Giving Compass' Take:

• Sigal Samuel at Vox reports on the detrimental problem of antibiotic resistance and how we’re approaching a post-antibiotic era — a time when our antibiotics are pretty much useless and drug-resistant superbugs can all too easily decimate our health.

• In the US, one person dies every 15 minutes because of drug resistance. What are scientists and researchers doing to stop this? Why are companies not developing new antibiotics? 

Here's how philanthropy can impact antibiotic-resistance. 


Every 15 minutes, one person in the US dies because of an infection that antibiotics can no longer treat effectively.

That’s 35,000 deaths a year.

This striking estimate comes from a major new report, released Wednesday by the Centers for Disease Control and Prevention (CDC), on the urgent problem of antibiotic resistance.

Although the report focuses on the US, this is a global crisis: 700,000 people around the world die of drug-resistant diseases each year. And if we don’t make a radical change now, that could rise to 10 million by 2050.

Drug resistance is what happens when we overuse antibiotics in the treatment of humans, animals, and crops. When a new antibiotic is introduced, it can have great, even life-saving results — for a while. But then the bacteria adapt. Gradually, the antibiotic becomes less effective and we’re left with a disease that we don’t know how to treat.

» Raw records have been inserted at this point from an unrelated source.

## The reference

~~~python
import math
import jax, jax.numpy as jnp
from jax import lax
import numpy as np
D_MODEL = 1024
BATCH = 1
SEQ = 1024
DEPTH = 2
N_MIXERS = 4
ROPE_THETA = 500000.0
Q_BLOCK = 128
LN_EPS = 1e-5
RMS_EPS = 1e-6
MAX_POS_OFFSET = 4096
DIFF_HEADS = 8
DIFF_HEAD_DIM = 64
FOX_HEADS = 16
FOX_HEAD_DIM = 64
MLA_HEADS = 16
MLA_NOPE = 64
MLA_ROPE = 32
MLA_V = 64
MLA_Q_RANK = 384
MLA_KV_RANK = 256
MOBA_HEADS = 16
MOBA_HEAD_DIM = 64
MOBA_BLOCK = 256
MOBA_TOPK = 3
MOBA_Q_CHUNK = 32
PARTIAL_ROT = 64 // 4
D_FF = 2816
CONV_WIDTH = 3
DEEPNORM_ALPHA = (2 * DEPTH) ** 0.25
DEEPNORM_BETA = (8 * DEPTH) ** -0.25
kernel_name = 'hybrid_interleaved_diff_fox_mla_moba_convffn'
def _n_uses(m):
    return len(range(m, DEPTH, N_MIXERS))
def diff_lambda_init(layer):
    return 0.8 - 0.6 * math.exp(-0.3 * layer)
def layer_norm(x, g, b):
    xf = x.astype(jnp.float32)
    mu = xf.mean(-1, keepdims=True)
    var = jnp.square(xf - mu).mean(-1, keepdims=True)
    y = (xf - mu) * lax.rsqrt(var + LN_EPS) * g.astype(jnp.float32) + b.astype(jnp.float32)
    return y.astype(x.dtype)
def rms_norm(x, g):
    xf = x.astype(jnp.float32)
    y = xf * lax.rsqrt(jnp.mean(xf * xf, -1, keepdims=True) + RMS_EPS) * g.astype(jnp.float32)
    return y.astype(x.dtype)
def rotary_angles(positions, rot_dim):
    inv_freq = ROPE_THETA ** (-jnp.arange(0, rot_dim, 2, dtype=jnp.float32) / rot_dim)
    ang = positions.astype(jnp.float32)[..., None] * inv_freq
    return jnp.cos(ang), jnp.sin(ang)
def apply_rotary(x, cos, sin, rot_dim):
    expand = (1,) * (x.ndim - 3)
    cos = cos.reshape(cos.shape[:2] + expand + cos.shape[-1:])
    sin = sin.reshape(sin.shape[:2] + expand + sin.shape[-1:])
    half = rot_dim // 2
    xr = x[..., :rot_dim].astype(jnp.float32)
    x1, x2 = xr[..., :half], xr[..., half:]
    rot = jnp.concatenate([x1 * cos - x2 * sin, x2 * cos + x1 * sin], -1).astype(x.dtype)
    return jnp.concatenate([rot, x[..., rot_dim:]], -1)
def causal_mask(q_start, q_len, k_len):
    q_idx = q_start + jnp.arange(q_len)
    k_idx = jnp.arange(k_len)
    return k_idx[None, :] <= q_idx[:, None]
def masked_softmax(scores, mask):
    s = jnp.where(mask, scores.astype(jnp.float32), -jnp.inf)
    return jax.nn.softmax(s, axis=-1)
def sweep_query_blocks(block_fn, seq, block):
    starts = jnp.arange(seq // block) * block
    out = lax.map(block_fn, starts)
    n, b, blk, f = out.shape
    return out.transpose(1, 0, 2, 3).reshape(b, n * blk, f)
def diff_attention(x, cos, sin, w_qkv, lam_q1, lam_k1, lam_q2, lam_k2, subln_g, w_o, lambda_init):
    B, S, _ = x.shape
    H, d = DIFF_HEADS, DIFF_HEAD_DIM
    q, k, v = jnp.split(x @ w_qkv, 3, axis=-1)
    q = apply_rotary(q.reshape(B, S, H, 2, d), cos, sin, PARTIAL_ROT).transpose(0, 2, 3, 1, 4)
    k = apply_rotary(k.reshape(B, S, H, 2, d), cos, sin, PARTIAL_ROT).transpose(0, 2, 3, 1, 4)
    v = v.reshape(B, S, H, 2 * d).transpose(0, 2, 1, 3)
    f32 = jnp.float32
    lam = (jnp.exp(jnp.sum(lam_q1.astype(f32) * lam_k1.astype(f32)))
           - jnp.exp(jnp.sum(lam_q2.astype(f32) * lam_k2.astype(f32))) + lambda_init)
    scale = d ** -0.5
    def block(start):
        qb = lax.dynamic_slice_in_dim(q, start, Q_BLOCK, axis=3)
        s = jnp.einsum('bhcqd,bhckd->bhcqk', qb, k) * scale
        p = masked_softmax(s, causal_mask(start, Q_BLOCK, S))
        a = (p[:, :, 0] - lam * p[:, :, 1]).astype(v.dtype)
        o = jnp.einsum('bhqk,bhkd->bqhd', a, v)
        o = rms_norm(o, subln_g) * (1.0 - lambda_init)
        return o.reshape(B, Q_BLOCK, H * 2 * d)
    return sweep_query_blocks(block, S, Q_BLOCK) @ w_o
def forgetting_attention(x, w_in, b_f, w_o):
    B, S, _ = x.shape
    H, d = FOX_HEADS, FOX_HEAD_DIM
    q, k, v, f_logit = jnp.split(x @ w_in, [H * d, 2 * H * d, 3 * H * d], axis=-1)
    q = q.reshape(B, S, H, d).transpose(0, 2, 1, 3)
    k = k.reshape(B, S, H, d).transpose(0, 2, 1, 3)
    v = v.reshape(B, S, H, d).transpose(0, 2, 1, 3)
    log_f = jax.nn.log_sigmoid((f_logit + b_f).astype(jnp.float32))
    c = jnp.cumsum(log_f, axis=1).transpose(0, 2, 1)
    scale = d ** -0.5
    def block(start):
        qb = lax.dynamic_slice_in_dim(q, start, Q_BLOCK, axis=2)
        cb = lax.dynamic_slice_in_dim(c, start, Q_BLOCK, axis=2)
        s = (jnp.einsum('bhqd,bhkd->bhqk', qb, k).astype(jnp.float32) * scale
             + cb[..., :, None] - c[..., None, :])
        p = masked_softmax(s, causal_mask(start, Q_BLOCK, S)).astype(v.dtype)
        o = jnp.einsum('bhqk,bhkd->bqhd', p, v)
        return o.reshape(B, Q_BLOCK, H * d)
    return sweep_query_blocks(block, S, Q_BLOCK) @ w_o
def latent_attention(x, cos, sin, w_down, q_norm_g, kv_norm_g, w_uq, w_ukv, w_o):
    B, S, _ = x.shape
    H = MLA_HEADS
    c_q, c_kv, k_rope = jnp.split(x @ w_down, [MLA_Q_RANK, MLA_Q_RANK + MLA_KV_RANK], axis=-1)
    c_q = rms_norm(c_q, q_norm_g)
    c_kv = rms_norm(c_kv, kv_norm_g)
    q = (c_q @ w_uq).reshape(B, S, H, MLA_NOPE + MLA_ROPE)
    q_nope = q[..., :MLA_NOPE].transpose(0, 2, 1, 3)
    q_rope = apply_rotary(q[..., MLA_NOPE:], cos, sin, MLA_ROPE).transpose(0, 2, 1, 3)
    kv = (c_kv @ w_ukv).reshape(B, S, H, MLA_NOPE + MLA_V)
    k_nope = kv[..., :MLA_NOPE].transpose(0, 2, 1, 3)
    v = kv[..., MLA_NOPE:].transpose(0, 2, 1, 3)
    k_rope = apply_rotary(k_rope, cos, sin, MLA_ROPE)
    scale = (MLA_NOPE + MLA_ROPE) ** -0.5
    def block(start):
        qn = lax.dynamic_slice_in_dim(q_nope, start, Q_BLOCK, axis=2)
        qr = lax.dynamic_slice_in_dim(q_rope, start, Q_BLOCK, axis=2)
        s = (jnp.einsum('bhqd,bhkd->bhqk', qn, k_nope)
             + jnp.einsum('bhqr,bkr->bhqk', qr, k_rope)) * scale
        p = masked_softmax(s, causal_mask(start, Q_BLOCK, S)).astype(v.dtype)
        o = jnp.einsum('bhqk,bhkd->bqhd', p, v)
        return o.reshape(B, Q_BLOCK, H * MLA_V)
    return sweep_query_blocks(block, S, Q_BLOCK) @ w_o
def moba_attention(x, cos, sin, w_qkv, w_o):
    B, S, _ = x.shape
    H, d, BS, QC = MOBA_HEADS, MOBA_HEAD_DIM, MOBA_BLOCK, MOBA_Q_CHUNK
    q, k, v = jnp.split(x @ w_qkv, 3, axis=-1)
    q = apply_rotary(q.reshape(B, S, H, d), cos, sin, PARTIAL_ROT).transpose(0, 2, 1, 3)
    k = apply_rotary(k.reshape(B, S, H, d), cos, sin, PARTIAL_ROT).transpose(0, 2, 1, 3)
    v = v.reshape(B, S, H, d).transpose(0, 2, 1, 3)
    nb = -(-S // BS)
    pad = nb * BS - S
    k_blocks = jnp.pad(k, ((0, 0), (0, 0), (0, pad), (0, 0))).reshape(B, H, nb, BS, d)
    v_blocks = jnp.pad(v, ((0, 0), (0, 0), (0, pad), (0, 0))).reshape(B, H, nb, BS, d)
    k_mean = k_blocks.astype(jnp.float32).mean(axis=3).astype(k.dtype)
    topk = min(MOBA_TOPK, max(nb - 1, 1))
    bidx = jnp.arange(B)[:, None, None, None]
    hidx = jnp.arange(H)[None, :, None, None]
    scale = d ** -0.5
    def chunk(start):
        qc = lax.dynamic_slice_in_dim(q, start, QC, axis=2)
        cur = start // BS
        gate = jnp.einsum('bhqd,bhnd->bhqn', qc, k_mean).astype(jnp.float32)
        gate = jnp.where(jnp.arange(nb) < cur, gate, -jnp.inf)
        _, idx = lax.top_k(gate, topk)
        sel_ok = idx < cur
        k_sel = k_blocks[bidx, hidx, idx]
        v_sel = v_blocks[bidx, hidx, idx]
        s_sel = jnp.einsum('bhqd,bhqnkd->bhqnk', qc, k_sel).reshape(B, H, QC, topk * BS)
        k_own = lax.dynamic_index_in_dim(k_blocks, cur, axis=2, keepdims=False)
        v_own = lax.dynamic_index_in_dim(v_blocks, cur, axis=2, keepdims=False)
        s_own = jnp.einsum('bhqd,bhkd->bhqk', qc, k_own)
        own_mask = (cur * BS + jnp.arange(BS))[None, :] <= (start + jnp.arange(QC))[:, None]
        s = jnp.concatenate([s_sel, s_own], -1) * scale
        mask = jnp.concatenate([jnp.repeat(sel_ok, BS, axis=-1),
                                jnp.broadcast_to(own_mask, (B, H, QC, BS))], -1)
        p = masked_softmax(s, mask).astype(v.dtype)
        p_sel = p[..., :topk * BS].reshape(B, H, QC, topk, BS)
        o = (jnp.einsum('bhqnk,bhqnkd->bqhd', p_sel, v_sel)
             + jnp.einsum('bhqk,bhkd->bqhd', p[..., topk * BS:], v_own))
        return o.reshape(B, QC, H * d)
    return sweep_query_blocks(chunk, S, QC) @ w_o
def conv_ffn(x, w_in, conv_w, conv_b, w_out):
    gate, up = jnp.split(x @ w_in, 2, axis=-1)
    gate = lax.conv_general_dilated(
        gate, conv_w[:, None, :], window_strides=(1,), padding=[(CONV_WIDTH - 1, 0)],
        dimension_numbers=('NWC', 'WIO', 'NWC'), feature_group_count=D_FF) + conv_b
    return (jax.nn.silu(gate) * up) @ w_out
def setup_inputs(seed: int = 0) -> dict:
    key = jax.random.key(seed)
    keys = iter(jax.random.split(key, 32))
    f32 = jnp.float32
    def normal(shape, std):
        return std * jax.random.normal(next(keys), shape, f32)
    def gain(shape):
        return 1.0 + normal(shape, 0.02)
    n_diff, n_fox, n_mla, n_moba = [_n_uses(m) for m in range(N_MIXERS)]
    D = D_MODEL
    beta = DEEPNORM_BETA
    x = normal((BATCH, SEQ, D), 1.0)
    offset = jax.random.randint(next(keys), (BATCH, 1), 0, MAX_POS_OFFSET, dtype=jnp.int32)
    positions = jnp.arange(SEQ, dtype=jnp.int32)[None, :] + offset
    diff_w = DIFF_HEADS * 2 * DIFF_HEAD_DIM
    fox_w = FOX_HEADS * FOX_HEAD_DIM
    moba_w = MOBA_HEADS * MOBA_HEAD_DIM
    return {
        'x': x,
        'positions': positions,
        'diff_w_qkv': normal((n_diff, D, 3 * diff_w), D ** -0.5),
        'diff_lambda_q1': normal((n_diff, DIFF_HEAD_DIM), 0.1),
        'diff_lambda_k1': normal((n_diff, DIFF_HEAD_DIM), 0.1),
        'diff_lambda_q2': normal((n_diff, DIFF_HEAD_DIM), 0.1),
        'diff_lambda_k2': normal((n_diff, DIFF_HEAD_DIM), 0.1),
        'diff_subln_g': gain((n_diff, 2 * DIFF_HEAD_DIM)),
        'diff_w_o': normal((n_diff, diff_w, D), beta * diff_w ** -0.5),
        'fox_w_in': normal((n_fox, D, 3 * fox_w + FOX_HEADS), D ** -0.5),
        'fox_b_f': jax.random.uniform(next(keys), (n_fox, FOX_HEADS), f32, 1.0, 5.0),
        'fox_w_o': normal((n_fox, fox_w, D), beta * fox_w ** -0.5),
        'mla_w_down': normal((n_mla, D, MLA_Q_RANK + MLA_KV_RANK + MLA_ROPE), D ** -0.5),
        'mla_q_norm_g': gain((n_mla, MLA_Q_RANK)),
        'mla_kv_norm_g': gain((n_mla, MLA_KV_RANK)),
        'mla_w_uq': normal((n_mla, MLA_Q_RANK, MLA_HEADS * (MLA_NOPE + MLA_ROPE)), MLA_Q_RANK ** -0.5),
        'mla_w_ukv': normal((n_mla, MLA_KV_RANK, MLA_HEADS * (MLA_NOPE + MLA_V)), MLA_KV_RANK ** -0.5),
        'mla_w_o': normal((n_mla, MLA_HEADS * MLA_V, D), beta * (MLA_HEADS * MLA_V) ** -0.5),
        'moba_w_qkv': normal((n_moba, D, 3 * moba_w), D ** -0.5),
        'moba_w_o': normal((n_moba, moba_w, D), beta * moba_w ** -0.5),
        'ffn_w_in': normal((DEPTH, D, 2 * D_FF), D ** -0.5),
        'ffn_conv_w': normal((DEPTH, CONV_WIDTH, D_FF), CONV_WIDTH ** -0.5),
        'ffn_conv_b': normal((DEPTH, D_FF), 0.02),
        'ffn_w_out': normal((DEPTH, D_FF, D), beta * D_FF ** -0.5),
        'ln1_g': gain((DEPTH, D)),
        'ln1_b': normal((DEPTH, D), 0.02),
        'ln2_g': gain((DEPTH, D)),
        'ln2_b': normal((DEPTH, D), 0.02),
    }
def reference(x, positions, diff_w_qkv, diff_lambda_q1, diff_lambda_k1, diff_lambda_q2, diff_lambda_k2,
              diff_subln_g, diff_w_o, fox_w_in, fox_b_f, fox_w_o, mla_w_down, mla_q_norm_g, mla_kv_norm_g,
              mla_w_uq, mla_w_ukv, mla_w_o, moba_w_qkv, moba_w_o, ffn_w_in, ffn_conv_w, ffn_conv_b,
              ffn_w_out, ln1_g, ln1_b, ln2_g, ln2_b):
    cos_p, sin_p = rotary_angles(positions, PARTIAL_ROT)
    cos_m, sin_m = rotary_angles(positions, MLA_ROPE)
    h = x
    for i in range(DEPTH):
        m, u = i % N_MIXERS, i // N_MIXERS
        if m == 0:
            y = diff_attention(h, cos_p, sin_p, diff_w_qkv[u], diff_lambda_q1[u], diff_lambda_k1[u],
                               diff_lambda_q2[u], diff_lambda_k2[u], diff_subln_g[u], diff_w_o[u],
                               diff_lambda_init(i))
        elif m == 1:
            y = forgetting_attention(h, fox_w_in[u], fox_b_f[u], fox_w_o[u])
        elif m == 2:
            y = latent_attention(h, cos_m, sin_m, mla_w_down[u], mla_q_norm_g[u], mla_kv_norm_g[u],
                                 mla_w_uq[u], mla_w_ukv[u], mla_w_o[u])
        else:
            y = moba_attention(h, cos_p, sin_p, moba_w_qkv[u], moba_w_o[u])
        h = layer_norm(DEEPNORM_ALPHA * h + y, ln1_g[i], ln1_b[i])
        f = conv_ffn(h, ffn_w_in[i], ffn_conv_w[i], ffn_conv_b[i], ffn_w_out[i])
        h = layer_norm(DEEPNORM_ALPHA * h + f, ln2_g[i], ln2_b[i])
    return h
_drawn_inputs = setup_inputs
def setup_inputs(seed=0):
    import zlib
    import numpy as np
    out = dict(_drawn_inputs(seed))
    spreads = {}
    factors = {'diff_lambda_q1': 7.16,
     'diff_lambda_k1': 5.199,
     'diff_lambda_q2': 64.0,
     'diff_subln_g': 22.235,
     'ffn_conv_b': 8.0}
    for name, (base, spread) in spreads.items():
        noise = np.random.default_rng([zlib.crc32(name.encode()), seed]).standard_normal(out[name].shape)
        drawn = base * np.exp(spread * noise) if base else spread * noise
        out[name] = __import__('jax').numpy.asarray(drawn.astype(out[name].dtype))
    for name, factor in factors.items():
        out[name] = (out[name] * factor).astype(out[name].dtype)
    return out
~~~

And it’s not just diseases like tuberculosis. Common problems like STDs and urinary tract infections are also becoming more resistant to treatment. Routine hospital procedures like C-sections and joint replacements could become more dangerous, too, as the risk associated with infection increases. Two of the most urgent current threats are C. difficile (an infection sometimes brought on by antibiotic use) and drug-resistant N. gonorrhoeae (sometimes dubbed “super gonorrhea”).